Any of the sans serif fonts, for instance, are bound to ease reading for people with dyslexia, as the letters lack the little curly tails most of us don’t notice but that are the bane of every dyslexic’s reading experience. Trebuchet is known to be a good font for people with dyslexia, as is Comic Sans. It seems that every day, there’s a new font to try that is designed to aid those with reading difficulties.
That’s great when you’re working in WORD. You can experiment with various fonts and find what works. That’s a big relief when you’ve got a paper to write.
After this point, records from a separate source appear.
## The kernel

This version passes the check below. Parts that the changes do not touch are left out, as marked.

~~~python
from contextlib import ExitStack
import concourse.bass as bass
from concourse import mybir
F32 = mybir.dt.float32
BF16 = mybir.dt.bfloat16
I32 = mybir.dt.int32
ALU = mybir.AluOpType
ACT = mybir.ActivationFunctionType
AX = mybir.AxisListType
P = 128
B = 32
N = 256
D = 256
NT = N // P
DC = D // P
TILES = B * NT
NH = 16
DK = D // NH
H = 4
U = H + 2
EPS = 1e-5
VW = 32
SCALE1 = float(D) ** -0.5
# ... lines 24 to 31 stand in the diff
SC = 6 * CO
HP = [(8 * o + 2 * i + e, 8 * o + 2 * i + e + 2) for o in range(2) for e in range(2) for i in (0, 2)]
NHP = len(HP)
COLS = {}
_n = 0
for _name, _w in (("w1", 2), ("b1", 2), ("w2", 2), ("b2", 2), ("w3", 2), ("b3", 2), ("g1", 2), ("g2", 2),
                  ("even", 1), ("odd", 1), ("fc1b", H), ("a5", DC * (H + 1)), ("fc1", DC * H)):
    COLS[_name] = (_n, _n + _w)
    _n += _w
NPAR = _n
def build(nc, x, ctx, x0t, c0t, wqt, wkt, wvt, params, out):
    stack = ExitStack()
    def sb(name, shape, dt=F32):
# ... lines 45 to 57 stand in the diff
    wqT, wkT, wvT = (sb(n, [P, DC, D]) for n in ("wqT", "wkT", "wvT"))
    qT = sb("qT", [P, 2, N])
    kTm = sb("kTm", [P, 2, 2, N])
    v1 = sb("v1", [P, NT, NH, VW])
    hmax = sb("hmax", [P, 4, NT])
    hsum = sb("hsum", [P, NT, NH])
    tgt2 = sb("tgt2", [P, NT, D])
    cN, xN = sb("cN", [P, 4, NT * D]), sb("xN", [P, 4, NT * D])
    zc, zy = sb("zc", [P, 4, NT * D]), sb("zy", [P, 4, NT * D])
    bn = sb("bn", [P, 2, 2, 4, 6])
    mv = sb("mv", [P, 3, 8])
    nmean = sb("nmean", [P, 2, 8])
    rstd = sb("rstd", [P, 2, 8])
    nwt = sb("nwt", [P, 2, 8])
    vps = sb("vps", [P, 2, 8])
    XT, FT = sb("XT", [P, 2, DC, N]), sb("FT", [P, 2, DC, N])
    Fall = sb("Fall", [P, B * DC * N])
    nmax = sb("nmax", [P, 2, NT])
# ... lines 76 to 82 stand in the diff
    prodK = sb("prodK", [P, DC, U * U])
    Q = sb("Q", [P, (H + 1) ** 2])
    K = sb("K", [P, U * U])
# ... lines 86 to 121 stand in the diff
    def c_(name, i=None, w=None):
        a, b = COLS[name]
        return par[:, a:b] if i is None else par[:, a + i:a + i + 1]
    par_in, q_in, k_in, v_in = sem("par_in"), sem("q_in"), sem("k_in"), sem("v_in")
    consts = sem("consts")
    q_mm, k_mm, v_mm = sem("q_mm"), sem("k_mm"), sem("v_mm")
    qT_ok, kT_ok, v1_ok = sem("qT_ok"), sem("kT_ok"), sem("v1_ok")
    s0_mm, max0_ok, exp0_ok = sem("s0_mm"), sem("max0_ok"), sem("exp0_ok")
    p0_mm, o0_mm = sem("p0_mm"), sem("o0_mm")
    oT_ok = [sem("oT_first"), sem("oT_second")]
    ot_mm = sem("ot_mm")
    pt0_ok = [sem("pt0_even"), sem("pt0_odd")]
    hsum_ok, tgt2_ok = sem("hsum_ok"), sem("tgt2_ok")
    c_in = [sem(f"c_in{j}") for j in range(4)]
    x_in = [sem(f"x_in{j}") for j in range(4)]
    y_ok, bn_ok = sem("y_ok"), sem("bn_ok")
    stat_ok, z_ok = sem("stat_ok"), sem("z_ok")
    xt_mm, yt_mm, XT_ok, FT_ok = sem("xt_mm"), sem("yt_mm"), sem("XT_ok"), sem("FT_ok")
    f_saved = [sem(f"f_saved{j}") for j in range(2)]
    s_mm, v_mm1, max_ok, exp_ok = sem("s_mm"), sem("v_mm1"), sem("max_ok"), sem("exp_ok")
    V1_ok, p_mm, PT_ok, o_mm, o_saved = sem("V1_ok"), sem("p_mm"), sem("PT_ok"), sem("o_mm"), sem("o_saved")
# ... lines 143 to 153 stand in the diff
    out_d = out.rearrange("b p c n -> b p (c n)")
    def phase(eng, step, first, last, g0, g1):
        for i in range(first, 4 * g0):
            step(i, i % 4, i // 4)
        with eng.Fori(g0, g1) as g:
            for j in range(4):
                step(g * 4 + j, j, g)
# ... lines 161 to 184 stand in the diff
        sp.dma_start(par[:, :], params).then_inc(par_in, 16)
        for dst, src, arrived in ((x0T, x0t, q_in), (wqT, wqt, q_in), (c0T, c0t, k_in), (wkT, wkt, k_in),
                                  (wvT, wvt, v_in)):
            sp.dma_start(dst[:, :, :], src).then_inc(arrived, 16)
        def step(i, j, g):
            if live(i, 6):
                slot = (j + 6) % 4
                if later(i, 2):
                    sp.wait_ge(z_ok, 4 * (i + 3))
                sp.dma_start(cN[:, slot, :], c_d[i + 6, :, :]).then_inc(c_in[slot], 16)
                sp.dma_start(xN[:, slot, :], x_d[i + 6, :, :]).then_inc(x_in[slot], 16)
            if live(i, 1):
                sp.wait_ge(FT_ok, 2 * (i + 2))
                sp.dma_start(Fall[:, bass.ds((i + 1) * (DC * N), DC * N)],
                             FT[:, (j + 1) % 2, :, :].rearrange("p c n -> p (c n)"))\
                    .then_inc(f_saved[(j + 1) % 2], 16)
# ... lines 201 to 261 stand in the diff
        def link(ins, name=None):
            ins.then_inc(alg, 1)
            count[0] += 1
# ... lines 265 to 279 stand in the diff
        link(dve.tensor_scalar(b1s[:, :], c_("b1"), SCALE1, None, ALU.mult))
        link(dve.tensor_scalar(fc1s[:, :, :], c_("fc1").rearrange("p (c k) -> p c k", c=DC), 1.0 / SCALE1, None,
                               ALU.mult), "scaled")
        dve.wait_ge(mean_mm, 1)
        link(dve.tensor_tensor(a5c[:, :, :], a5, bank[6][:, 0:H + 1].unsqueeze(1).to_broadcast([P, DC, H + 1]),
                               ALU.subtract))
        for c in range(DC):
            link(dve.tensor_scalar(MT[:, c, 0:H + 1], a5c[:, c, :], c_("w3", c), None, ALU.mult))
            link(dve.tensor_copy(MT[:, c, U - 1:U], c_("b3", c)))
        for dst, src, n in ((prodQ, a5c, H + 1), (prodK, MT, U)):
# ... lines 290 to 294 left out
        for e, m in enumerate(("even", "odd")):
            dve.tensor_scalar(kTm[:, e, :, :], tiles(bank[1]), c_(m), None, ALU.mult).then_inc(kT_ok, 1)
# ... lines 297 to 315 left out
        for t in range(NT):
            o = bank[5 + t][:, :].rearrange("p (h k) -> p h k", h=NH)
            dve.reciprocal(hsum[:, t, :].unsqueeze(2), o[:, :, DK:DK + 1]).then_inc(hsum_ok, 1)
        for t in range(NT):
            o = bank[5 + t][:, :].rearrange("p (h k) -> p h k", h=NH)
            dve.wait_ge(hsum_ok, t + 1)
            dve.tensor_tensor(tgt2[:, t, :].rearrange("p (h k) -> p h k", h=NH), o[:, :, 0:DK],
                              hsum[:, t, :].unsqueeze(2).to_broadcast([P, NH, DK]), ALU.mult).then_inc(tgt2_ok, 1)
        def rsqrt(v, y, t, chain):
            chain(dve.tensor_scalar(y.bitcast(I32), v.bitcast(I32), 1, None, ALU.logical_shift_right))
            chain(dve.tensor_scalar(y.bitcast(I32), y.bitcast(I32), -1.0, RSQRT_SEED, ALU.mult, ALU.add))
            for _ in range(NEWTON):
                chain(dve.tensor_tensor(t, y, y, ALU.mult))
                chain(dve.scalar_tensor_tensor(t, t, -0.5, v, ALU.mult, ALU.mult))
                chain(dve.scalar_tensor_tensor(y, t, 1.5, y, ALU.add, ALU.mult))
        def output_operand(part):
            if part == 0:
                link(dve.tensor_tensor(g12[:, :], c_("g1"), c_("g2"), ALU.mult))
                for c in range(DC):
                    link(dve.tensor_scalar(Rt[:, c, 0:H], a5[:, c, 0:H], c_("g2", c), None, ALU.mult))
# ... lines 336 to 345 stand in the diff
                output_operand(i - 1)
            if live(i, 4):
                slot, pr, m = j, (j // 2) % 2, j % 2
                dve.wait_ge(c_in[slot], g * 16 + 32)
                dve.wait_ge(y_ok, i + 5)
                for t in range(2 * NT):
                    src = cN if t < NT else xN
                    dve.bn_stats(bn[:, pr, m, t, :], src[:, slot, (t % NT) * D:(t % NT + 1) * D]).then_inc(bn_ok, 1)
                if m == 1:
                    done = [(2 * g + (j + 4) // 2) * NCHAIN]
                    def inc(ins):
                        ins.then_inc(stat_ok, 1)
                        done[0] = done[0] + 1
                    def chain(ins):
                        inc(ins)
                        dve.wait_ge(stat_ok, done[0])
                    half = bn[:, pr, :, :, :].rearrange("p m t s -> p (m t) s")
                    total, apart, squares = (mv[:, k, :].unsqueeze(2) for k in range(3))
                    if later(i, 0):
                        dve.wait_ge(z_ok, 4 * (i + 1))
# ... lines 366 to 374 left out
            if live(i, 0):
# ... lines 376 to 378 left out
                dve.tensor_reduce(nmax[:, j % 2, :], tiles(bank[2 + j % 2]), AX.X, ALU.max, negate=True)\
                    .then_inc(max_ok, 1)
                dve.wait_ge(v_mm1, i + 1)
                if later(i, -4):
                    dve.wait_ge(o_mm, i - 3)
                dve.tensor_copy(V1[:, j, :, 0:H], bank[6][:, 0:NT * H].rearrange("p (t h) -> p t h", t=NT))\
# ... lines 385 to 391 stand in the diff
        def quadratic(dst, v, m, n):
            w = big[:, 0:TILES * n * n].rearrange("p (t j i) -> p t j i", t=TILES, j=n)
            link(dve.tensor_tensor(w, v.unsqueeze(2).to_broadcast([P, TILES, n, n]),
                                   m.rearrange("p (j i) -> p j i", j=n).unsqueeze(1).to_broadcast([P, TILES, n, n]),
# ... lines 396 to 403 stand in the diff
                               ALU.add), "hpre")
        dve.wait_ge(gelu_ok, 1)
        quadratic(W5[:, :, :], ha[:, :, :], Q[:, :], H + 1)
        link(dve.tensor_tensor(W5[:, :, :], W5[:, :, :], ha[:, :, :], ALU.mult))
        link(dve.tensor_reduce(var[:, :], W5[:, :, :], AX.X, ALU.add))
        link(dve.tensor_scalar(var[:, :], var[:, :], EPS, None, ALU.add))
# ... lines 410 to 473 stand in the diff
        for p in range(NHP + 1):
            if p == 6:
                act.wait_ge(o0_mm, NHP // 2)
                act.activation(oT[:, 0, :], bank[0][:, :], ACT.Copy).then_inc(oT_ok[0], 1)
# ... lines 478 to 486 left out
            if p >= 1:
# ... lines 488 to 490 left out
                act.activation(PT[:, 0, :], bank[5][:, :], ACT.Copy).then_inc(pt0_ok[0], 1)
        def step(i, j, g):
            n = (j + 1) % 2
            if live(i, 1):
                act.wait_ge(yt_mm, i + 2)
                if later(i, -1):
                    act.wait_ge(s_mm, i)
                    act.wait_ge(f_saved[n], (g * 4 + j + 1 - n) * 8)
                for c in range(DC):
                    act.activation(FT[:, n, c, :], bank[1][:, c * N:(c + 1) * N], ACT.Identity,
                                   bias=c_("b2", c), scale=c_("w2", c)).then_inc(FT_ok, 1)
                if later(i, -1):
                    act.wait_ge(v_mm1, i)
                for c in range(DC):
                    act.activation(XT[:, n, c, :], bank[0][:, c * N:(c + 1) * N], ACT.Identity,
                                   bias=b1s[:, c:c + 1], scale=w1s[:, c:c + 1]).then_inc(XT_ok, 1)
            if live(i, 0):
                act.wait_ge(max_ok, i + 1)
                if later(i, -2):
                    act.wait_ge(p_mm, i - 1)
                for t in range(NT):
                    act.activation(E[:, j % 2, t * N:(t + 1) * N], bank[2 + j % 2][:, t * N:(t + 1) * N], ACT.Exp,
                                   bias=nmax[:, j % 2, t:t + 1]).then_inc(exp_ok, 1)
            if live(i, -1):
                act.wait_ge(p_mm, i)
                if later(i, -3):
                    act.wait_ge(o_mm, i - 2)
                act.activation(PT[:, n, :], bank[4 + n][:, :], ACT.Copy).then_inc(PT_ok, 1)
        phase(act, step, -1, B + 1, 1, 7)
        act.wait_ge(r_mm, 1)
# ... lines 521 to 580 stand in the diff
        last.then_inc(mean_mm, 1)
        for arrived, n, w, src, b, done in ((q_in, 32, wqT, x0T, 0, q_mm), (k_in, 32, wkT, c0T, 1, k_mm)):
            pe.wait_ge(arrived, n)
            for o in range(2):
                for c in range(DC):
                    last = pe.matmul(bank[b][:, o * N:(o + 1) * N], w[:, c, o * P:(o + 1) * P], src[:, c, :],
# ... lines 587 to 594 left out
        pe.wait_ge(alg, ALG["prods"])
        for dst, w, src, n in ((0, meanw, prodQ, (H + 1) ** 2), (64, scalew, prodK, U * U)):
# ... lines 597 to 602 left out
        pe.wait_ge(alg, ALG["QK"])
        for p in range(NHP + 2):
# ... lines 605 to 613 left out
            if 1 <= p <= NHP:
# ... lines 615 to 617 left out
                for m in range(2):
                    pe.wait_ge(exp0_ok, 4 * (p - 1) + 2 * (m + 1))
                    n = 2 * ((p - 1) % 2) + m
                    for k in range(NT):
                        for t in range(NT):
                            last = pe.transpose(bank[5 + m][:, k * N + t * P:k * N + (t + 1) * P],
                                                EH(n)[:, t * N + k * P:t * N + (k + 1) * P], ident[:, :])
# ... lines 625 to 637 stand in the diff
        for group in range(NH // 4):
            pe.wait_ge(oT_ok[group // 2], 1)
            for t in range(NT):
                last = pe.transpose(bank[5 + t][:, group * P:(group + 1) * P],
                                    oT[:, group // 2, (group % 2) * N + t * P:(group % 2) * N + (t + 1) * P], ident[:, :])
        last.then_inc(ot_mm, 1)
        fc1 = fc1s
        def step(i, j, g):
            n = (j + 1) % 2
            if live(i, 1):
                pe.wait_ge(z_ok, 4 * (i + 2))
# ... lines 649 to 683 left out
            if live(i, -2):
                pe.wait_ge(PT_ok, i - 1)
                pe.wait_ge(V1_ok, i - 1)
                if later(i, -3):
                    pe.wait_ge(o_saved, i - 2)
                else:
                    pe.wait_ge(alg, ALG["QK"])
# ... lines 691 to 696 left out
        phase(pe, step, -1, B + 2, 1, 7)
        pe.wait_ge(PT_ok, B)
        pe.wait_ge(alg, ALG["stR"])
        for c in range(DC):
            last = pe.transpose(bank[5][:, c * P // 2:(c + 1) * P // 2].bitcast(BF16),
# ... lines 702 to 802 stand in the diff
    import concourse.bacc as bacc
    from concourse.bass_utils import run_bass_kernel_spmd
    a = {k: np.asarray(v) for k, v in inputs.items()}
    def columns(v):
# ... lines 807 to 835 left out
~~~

But while there are special fonts available that ease reading for those with dyslexia, these aren’t available on the Facebook or Twitter interfaces, for instance. That can be a bummer for someone who loves using social media but finds it hard to read certain typefaces. It’s also kind of unfair if you think about it: if one in four people find it hard to read, why should they have to struggle to avail themselves of social media and all it has to offer?
And of course, it’s not just about social media but webpage interfaces in general. What can someone with dyslexia do about a webpage interface in a font that is difficult to read?
As it turns out, quite a lot.
It’s an easy fix to override the fonts and colors used on websites. For Internet Explorer, all you need do is click the start button, click on Internet Explorer, click on the Tools button, and then click “Internet Options.”
From there you click on the “General” tab, and then “Accessibility.” Here you can choose which overrides you want. You can choose to ignore the colors, the font styles, and font sizes specified on webpages. You can even choose all three. Just check the boxes and click “OK” twice.
Prefer working in Chrome? No problem.
Just click the Chrome menu on the browser toolbar. It looks like three horizontal bars. Choose “settings,” click “Show advanced settings” and then go to “Web Content.”
Next, click “Customize fonts,” and specify your preferred font and font size. Easy peasy.
Stuck on Mozilla Firefox? Also not a problem.
Go to the top of your Firefox browser, click the Firefox button and select “Options.” Choose “Content” then use the drop down menus to select the font and font size you prefer. To disable the custom fonts used by websites, click “Advanced” and uncheck the box next to “Allow pages to choose their own fonts, instead of my selections above.”
Click “OK” to close the fonts window, and then click “OK” to close the “Options” window.
Voila. Now you can surf in a way that makes sense to you. Or at least, makes surfing and using social media much less trying. Welcome to the world!